The American entry into the Second World War and the resulting need for oil forces Bick to go into business with Jett and allow him to drill on Reata, and suddenly the Benedicts are wealthy enough to be part of Jett Rink's circle, which includes the governor of the state and at least one United States senator at his beck and call -- and Luz develops a serious crush on Jett, who likes his women young and is especially attracted to her, as Bick's and Leslie's daughter. Young Jordan marries Juana, a Mexican-American nursing student (Elsa Cardenas), and his father accepts it begrudgingly, with help from Leslie.

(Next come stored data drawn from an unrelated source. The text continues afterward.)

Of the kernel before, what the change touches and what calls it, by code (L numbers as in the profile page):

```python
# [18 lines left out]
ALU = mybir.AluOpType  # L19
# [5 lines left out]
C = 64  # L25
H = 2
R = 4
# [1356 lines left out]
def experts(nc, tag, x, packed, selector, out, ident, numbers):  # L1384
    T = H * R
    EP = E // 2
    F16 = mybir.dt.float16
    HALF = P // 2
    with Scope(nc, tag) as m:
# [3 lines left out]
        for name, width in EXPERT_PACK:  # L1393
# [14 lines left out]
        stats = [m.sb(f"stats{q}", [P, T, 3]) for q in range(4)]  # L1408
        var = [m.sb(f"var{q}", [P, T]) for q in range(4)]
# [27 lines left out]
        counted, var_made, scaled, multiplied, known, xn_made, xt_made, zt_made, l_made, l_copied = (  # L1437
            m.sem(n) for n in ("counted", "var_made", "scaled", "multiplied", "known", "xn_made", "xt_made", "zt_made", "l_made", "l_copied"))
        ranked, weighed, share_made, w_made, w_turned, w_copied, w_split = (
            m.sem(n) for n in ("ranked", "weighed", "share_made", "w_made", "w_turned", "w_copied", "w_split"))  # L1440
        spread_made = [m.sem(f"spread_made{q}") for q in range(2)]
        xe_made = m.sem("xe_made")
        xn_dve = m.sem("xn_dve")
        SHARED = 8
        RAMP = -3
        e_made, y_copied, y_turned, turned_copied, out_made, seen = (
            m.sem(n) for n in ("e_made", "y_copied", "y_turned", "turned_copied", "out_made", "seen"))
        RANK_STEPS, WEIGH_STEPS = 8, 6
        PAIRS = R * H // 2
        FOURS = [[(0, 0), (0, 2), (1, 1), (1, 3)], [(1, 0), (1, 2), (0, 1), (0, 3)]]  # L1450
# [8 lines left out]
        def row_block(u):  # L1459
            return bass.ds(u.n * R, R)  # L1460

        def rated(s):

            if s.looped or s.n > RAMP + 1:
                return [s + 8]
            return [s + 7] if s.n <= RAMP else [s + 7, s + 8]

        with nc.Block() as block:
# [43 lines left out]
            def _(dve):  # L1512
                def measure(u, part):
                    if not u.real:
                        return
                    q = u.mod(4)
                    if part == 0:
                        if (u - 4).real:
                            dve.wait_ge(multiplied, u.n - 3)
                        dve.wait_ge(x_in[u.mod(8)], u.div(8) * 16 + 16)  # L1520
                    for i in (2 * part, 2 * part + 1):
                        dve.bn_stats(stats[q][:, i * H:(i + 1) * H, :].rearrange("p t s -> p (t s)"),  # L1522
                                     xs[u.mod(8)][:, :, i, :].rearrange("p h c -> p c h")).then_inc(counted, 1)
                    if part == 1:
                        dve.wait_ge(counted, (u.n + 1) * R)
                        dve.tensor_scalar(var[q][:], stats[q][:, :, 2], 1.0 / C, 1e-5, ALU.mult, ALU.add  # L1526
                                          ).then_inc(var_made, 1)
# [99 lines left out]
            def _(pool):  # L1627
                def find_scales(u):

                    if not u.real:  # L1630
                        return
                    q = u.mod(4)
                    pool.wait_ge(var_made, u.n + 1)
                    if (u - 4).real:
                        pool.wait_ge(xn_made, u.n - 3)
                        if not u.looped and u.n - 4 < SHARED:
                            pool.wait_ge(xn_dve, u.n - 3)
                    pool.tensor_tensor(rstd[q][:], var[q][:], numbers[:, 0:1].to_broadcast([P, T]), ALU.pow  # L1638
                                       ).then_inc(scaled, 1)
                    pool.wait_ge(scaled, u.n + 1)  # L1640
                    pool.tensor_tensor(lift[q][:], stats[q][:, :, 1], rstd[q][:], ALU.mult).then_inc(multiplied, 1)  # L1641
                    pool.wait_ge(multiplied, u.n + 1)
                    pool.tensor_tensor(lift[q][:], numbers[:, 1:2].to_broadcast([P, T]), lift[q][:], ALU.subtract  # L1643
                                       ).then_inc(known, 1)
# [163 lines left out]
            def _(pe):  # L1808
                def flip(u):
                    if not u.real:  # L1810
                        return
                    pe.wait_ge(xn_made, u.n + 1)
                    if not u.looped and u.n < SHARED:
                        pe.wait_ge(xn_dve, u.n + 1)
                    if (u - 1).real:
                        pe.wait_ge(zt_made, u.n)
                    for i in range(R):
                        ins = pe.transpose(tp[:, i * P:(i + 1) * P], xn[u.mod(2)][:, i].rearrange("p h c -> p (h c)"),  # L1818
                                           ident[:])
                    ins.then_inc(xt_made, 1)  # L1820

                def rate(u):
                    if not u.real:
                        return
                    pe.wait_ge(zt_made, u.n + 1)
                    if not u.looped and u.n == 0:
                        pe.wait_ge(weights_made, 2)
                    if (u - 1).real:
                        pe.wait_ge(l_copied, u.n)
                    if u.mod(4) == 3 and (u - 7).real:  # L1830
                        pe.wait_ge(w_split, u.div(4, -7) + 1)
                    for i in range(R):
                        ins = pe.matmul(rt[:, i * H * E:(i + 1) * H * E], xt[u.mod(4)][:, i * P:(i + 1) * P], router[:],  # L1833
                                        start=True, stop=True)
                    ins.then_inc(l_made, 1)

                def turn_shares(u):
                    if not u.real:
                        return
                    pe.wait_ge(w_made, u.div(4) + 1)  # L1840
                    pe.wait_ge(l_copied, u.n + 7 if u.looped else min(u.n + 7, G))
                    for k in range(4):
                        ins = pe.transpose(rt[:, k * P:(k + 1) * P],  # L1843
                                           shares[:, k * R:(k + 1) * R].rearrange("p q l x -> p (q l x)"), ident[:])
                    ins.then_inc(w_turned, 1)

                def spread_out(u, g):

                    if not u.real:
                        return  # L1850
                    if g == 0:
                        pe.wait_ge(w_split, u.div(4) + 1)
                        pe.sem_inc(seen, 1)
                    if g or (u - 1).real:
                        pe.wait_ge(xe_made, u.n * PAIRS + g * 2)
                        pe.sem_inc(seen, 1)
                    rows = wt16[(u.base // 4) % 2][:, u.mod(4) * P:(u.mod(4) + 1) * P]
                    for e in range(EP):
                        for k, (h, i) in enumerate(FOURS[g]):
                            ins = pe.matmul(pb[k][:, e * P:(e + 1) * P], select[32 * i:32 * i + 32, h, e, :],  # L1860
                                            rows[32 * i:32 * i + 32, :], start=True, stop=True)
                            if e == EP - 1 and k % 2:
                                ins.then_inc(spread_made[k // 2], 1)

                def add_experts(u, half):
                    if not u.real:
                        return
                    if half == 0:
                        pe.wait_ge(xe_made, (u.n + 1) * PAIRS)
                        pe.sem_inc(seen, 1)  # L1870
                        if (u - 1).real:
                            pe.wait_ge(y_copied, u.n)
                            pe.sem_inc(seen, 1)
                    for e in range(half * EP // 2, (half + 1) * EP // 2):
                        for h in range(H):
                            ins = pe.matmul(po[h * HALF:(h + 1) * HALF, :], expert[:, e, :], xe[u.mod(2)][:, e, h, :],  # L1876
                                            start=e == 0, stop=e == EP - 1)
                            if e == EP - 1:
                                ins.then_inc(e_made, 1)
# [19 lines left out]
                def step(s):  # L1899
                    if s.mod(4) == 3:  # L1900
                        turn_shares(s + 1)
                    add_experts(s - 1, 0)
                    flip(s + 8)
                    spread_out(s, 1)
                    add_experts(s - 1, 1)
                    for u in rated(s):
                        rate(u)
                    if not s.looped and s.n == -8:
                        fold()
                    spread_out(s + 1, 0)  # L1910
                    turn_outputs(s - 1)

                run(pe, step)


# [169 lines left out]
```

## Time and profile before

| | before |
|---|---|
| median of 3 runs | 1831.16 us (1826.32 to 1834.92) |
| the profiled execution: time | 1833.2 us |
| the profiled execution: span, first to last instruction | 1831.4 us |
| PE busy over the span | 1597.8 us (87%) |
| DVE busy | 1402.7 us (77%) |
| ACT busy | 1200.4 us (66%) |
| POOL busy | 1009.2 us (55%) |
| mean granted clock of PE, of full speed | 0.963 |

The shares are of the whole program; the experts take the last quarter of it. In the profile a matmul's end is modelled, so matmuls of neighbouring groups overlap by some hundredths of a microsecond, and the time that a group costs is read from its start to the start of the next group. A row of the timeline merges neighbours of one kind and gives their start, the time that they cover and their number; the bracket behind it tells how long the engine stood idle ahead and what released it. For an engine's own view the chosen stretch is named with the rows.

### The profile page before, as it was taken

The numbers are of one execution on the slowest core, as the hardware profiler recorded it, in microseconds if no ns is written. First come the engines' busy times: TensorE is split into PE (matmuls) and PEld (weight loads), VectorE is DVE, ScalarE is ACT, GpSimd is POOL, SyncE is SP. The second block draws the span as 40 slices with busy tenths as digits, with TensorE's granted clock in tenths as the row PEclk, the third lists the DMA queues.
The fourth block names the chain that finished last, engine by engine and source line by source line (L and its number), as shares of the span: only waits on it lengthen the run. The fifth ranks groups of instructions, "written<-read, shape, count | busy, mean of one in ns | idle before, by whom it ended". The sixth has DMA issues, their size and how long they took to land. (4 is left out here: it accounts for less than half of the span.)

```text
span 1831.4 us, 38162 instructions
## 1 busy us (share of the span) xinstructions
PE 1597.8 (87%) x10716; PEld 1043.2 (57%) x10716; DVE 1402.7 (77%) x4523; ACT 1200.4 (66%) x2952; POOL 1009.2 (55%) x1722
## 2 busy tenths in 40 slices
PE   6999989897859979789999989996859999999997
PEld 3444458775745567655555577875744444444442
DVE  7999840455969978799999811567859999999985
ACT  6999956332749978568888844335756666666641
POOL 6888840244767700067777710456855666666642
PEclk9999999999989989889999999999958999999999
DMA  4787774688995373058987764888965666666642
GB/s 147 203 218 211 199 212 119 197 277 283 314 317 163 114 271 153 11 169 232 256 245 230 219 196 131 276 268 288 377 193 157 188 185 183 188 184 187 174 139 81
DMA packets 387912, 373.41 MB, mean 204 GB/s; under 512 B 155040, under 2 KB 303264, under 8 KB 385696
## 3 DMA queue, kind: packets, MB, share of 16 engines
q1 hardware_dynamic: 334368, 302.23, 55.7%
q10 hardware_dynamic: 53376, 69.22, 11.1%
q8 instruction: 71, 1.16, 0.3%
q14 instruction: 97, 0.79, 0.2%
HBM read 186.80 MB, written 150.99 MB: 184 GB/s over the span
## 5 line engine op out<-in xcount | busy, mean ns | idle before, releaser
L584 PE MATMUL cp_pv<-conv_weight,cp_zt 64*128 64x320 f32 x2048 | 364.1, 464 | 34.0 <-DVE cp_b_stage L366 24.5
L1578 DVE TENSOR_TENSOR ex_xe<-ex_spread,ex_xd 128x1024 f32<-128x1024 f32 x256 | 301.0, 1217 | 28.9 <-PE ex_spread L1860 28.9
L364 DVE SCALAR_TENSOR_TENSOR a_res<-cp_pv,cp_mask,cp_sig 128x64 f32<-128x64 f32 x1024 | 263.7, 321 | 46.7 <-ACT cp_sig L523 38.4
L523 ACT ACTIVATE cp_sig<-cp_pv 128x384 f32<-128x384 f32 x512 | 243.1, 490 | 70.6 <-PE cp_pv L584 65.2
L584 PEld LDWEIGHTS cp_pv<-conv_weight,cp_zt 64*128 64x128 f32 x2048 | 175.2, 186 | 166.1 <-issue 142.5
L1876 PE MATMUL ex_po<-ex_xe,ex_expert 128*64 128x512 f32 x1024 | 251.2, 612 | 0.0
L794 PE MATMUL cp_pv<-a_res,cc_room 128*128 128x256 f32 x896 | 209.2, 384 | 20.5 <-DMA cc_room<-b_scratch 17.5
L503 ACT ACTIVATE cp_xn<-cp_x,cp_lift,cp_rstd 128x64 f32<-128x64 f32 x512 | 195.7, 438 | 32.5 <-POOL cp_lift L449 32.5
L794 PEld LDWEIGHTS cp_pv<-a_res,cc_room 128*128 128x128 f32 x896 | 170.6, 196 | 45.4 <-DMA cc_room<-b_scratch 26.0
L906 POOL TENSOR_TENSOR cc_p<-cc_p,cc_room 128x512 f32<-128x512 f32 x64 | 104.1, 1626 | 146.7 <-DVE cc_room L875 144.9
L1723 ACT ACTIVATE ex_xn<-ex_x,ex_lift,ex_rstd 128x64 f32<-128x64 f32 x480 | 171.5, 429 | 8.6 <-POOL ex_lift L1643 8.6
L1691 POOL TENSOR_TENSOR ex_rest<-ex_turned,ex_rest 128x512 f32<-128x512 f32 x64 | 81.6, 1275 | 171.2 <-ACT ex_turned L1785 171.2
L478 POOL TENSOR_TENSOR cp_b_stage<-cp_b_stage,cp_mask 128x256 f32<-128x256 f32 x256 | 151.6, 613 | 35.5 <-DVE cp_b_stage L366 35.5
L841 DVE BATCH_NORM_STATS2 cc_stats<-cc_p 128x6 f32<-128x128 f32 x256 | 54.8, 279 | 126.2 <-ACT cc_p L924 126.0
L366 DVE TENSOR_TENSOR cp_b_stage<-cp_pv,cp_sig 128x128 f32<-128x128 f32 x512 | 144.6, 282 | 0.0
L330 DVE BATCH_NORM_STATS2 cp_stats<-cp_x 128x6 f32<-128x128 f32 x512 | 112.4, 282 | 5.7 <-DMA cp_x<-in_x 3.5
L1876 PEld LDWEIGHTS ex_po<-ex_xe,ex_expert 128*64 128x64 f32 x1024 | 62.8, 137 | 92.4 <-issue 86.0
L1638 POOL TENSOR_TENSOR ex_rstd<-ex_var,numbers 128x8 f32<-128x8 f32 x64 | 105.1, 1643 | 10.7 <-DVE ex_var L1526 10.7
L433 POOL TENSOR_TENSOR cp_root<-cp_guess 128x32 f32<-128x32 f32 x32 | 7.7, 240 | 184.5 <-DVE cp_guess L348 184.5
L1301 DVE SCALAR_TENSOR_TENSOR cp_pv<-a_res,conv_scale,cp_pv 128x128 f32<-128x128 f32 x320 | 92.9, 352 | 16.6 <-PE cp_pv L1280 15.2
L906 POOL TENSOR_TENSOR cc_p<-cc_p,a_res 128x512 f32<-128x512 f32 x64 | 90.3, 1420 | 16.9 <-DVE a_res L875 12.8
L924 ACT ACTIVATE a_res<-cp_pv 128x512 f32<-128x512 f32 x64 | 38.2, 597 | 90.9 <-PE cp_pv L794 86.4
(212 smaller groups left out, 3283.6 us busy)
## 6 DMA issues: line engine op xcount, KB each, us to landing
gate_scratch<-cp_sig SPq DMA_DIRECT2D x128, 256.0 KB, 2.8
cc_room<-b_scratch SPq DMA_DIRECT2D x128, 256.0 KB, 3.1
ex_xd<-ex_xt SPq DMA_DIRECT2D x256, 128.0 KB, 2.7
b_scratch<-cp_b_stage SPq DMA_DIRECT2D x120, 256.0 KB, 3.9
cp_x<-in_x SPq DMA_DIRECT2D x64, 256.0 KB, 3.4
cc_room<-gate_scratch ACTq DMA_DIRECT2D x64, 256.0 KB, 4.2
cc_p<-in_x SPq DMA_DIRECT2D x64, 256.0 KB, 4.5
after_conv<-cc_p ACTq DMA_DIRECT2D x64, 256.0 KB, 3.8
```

The war kills Angel Obregon (Sal Mineo), a death that even affects Bick, but the Benedict family gets through it wealthier than ever and grows some more with the birth of Jordan IV to Jordie and Juana. When the family attends a gala opening of Jett Rink Airport, which concludes with a dinner honoring Jett's success, however, young Jordan's wife is humiliated by Jett's racist edicts, and he is beaten up by Jett's men after punching the oil baron. Seeing this, Bick challenges his old rival to the fight that's been brewing for a quarter of a century and wins by default, Jett being too drunk to defend himself or to hit; he's also too drunk to make the grand speech that was to climax the celebration, and he ends up alone in the ballroom. The Benedicts have it out with each other, young Jordan accusing his father of being as much a racist as Jett, and Leslie caught in the middle between her husband and her son. It looks like the Benedicts may lose each other, until an encounter with a racist diner owner forces Bick to stand up and get knocked down (more than once) defending his daughter-in-law and his grandson.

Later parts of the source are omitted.